**DATASET RECORDS**
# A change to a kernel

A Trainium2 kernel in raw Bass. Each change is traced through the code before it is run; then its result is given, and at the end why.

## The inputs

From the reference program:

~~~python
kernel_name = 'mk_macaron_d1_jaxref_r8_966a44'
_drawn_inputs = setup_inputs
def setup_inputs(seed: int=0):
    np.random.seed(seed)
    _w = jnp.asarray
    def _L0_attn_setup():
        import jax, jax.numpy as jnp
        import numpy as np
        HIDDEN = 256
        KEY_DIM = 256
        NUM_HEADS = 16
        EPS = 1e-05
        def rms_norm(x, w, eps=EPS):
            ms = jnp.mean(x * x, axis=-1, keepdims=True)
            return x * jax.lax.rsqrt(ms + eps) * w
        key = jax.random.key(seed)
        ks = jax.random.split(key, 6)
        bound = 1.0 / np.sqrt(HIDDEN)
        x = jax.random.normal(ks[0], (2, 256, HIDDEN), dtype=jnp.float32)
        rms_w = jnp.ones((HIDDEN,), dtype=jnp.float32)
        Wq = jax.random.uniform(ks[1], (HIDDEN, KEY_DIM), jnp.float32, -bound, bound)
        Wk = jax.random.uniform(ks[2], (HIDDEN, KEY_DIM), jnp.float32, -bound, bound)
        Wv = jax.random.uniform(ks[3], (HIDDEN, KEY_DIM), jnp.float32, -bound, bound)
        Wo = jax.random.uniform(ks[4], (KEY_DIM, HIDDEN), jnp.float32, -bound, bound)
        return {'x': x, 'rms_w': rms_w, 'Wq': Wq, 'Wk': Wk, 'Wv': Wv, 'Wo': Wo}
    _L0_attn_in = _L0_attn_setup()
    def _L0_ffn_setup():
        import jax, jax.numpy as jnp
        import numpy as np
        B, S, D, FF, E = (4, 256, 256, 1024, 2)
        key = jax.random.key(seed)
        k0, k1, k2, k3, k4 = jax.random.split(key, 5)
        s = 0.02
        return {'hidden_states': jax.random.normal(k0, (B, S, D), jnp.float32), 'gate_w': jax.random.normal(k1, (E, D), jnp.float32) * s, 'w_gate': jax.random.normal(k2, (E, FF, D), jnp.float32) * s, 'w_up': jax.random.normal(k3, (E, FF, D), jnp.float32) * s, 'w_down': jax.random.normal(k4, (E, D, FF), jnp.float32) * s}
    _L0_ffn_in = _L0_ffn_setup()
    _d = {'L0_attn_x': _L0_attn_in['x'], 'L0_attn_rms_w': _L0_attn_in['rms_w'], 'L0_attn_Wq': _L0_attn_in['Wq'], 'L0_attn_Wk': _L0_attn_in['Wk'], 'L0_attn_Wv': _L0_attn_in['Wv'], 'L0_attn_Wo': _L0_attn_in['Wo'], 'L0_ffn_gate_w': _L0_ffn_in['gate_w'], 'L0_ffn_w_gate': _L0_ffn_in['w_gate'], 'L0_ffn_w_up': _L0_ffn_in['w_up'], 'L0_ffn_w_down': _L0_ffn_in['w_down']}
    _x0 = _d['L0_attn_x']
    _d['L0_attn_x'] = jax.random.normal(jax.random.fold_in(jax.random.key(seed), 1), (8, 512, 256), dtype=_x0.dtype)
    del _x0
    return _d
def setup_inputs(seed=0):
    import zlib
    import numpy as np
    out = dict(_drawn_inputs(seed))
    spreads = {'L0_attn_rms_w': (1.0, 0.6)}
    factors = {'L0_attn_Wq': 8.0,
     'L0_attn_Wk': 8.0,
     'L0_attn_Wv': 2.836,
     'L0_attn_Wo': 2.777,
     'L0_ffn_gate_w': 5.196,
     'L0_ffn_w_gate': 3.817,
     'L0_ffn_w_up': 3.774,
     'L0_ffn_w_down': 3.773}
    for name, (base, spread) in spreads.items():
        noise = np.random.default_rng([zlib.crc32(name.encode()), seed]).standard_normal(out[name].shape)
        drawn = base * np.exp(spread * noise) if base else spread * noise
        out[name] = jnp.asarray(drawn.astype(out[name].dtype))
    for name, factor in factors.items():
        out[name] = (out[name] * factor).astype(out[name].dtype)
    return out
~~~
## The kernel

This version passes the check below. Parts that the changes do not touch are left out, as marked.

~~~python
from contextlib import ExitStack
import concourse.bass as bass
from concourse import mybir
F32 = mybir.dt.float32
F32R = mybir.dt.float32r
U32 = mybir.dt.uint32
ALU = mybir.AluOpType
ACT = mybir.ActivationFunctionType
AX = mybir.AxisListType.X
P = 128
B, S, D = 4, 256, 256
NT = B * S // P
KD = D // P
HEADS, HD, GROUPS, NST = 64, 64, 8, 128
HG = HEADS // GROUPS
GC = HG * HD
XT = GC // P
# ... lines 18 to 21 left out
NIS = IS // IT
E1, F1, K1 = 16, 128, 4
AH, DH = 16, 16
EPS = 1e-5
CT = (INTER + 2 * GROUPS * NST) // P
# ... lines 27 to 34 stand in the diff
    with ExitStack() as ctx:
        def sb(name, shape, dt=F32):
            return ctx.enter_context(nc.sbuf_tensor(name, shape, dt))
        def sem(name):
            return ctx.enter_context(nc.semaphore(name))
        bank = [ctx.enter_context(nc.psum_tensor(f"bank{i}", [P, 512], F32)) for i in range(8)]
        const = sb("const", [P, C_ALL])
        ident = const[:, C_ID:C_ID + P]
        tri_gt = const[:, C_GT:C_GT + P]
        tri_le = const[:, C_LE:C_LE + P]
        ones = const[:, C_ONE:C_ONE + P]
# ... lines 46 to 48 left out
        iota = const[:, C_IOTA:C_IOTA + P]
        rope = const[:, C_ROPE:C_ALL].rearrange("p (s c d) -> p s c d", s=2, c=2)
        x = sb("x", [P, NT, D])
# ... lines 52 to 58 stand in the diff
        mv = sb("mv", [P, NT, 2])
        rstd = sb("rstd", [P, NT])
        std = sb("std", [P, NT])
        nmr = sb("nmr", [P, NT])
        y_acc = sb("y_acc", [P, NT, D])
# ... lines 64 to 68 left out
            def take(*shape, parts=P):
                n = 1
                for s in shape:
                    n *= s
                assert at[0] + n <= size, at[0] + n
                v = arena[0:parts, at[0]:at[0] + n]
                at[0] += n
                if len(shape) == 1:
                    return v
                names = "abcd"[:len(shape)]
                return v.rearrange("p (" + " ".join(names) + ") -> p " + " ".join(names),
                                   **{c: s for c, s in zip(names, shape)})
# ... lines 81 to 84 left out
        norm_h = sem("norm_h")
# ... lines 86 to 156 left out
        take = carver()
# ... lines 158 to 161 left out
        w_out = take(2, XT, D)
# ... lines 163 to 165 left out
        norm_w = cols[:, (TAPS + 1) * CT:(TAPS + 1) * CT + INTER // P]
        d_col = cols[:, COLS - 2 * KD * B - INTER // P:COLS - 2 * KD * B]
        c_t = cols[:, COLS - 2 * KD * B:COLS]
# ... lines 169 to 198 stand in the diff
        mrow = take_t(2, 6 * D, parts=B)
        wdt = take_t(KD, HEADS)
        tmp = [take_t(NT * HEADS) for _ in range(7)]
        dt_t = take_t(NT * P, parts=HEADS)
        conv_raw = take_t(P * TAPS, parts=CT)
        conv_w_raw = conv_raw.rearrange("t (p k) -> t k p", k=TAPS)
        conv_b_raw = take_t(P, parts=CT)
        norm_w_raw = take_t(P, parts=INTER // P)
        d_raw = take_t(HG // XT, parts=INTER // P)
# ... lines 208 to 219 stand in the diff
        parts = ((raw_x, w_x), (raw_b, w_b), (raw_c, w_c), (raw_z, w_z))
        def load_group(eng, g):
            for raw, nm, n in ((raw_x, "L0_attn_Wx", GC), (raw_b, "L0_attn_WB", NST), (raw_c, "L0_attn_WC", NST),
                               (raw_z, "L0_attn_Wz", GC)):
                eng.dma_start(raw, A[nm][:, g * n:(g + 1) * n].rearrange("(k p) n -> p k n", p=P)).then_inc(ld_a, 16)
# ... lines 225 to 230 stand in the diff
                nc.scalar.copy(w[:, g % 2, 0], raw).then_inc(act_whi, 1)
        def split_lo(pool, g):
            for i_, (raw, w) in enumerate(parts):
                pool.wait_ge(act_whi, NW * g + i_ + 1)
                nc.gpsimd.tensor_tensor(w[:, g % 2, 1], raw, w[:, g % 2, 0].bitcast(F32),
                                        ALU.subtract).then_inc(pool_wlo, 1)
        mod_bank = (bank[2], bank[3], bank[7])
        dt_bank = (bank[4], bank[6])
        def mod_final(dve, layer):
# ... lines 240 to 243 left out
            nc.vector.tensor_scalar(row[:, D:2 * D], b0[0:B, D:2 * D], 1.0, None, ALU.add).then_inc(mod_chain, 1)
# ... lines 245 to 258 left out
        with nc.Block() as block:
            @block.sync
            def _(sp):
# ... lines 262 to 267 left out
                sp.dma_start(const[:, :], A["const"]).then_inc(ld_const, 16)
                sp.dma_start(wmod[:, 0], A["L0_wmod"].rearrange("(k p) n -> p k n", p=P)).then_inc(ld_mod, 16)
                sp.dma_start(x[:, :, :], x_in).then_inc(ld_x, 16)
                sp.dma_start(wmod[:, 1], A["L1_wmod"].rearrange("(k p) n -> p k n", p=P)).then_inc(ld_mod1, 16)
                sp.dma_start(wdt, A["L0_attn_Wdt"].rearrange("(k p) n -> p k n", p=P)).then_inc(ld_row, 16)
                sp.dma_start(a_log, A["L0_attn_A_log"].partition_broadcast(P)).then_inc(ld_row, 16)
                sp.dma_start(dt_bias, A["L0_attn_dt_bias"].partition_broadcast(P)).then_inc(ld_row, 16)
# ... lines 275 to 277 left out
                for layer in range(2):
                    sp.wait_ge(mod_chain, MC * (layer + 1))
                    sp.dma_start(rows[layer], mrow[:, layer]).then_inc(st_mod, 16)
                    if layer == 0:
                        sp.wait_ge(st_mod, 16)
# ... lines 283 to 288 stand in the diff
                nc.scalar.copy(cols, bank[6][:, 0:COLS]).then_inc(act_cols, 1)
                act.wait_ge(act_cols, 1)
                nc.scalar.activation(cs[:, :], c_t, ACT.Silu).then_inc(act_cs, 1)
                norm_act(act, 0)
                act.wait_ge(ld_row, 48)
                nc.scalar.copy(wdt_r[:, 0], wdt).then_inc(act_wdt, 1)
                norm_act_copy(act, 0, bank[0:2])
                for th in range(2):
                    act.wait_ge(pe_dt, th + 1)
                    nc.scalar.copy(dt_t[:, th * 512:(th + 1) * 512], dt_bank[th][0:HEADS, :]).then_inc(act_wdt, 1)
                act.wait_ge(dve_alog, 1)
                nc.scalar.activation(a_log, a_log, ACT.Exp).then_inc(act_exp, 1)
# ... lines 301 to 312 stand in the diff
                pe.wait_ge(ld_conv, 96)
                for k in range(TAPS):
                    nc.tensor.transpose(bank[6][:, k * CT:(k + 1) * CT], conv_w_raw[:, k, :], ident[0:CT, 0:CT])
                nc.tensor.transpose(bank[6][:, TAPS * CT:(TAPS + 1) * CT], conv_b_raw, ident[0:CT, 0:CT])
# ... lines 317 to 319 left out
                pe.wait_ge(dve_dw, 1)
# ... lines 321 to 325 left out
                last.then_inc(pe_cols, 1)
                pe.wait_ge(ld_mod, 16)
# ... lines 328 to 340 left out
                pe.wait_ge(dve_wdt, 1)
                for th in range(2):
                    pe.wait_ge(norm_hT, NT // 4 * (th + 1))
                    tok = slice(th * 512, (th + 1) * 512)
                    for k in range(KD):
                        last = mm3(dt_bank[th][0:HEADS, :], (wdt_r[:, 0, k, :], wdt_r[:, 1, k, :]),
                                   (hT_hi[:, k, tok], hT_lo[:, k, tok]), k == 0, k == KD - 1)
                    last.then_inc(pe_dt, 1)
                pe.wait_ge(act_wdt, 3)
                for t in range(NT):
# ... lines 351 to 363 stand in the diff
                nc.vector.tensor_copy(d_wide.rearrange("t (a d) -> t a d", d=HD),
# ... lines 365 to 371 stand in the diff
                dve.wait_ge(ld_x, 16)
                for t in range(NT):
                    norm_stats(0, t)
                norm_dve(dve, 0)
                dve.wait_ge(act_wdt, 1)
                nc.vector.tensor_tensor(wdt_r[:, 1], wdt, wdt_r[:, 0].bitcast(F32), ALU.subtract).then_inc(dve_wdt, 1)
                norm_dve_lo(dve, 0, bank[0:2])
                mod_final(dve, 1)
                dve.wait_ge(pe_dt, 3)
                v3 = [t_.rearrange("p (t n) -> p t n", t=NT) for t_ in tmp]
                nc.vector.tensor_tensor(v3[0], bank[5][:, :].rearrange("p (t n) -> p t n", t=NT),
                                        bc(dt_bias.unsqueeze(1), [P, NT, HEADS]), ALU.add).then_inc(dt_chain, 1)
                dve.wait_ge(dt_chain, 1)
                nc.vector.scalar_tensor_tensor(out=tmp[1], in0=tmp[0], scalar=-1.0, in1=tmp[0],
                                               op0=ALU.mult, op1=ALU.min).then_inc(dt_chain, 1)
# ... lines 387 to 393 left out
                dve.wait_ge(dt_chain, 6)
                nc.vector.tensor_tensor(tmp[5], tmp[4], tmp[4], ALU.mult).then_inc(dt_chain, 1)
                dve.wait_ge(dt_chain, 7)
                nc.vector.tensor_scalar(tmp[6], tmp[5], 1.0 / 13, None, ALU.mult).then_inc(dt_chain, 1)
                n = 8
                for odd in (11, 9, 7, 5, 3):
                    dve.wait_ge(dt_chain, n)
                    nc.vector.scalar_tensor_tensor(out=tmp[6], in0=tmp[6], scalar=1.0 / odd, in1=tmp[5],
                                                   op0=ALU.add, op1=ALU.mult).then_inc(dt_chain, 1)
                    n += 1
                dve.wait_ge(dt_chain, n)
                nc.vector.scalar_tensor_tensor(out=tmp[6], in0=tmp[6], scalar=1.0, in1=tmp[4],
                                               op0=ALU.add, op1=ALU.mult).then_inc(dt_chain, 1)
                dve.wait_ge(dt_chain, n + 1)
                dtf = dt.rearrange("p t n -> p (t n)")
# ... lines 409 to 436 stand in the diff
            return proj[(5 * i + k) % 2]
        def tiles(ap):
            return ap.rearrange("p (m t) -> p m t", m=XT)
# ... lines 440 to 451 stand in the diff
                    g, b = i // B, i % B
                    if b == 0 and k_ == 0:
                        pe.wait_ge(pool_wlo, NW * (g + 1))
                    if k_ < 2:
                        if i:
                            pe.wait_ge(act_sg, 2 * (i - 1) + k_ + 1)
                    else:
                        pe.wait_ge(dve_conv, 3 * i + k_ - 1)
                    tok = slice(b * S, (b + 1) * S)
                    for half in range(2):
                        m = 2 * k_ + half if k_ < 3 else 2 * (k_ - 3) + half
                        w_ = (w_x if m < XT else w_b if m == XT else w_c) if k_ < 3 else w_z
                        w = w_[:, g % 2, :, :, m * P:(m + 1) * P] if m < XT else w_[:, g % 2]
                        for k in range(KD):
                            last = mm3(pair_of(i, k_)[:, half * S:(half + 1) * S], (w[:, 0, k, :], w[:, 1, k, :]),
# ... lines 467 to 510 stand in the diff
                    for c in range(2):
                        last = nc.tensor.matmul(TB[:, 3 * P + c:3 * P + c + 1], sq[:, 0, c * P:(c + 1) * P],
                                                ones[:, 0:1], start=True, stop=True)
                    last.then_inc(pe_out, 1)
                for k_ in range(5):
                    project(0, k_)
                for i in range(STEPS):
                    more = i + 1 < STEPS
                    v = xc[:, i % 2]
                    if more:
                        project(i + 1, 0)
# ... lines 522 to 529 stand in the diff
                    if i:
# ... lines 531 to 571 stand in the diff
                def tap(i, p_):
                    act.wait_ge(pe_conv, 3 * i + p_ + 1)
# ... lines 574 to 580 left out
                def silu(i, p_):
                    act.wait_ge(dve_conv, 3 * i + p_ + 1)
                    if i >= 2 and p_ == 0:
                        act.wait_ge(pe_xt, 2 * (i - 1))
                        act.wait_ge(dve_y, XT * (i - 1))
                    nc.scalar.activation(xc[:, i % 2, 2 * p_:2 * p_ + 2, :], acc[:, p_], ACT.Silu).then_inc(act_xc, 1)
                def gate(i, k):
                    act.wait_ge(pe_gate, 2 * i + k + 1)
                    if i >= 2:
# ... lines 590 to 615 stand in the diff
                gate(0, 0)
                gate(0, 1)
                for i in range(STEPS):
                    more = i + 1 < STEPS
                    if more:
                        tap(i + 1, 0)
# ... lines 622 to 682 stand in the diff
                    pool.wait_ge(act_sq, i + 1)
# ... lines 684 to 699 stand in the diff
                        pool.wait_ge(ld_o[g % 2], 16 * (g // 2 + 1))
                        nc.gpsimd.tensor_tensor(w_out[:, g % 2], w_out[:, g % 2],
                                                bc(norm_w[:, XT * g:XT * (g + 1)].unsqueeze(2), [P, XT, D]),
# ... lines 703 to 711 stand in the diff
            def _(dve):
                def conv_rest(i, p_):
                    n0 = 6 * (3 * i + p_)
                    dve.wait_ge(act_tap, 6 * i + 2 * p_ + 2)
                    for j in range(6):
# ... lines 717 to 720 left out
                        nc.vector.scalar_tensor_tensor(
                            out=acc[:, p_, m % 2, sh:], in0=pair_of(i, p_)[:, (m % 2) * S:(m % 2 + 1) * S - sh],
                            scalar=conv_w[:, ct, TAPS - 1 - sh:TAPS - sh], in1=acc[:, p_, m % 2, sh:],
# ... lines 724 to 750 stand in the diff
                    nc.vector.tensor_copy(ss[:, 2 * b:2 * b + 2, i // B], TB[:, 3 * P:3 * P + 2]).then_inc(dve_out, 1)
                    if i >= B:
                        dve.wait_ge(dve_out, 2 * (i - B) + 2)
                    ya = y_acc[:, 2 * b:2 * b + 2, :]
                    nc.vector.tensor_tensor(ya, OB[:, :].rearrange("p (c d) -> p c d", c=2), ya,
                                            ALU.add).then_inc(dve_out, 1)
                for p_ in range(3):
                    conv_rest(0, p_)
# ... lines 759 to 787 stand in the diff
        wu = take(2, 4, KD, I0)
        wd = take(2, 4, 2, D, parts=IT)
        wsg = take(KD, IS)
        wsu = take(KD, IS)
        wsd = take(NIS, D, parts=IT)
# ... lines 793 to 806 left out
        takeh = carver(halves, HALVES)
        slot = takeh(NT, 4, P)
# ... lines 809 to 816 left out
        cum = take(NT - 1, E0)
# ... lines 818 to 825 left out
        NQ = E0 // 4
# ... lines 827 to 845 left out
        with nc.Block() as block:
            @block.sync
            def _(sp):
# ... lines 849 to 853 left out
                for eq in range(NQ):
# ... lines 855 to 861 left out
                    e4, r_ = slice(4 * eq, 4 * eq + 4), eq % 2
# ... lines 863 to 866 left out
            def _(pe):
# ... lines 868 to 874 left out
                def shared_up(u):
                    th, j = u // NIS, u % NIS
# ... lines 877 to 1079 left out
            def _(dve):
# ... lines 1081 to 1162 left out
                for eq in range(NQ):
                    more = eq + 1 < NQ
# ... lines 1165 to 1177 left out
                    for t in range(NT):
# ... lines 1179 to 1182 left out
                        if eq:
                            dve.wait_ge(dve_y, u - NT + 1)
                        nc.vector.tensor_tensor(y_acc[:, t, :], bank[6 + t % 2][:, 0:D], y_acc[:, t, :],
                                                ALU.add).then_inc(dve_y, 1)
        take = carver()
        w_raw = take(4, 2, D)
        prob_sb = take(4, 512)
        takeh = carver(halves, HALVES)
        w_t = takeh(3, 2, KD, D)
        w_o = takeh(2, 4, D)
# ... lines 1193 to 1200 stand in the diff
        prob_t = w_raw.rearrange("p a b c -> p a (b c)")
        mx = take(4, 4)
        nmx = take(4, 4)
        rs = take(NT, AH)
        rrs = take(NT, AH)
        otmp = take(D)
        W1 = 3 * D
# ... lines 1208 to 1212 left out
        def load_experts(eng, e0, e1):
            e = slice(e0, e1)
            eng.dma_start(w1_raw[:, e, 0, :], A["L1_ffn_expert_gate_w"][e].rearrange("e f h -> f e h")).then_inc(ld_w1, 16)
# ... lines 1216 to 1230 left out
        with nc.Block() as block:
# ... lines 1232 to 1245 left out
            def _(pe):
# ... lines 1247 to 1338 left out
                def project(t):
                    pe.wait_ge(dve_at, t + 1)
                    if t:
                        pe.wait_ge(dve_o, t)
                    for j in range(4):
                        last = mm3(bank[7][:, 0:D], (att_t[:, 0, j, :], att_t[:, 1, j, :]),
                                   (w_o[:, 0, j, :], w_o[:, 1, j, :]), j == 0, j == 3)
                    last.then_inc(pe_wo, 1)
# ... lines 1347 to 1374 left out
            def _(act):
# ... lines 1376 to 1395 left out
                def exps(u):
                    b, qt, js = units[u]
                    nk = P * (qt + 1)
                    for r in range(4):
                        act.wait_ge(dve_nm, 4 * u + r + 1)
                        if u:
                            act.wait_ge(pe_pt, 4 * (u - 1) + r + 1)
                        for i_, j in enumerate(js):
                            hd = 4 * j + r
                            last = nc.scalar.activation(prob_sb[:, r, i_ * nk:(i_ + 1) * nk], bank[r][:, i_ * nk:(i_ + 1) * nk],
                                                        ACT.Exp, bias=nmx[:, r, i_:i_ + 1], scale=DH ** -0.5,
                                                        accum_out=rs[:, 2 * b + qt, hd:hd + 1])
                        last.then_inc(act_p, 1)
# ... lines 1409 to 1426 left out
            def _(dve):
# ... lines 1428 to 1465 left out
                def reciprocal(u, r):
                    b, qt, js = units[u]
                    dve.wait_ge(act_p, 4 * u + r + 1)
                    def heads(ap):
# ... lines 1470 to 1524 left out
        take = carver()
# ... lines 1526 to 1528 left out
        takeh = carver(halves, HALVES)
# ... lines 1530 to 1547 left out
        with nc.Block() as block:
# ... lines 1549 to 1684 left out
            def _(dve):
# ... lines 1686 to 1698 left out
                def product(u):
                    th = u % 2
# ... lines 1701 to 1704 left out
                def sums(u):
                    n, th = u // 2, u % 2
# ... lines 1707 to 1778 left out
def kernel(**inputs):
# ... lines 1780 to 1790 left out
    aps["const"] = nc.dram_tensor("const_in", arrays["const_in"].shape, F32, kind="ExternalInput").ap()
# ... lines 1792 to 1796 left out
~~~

**THE TASK**
Where the listing above has a line with "# ... lines 1428 to 1465 left out", start there, and output every line exactly through the line with "# ... lines 1780 to 1790 left out", which is also included.

**TASK RESULT**
# ... lines 1428 to 1465 left out
                def reciprocal(u, r):
                    b, qt, js = units[u]
                    dve.wait_ge(act_p, 4 * u + r + 1)
                    def heads(ap):
# ... lines 1470 to 1524 left out
        take = carver()
# ... lines 1526 to 1528 left out
        takeh = carver(halves, HALVES)
# ... lines 1530 to 1547 left out
        with nc.Block() as block:
# ... lines 1549 to 1684 left out
            def _(dve):
# ... lines 1686 to 1698 left out
                def product(u):
                    th = u % 2
# ... lines 1701 to 1704 left out
                def sums(u):
                    n, th = u // 2, u % 2
# ... lines 1707 to 1778 left out
def kernel(**inputs):
# ... lines 1780 to 1790 left out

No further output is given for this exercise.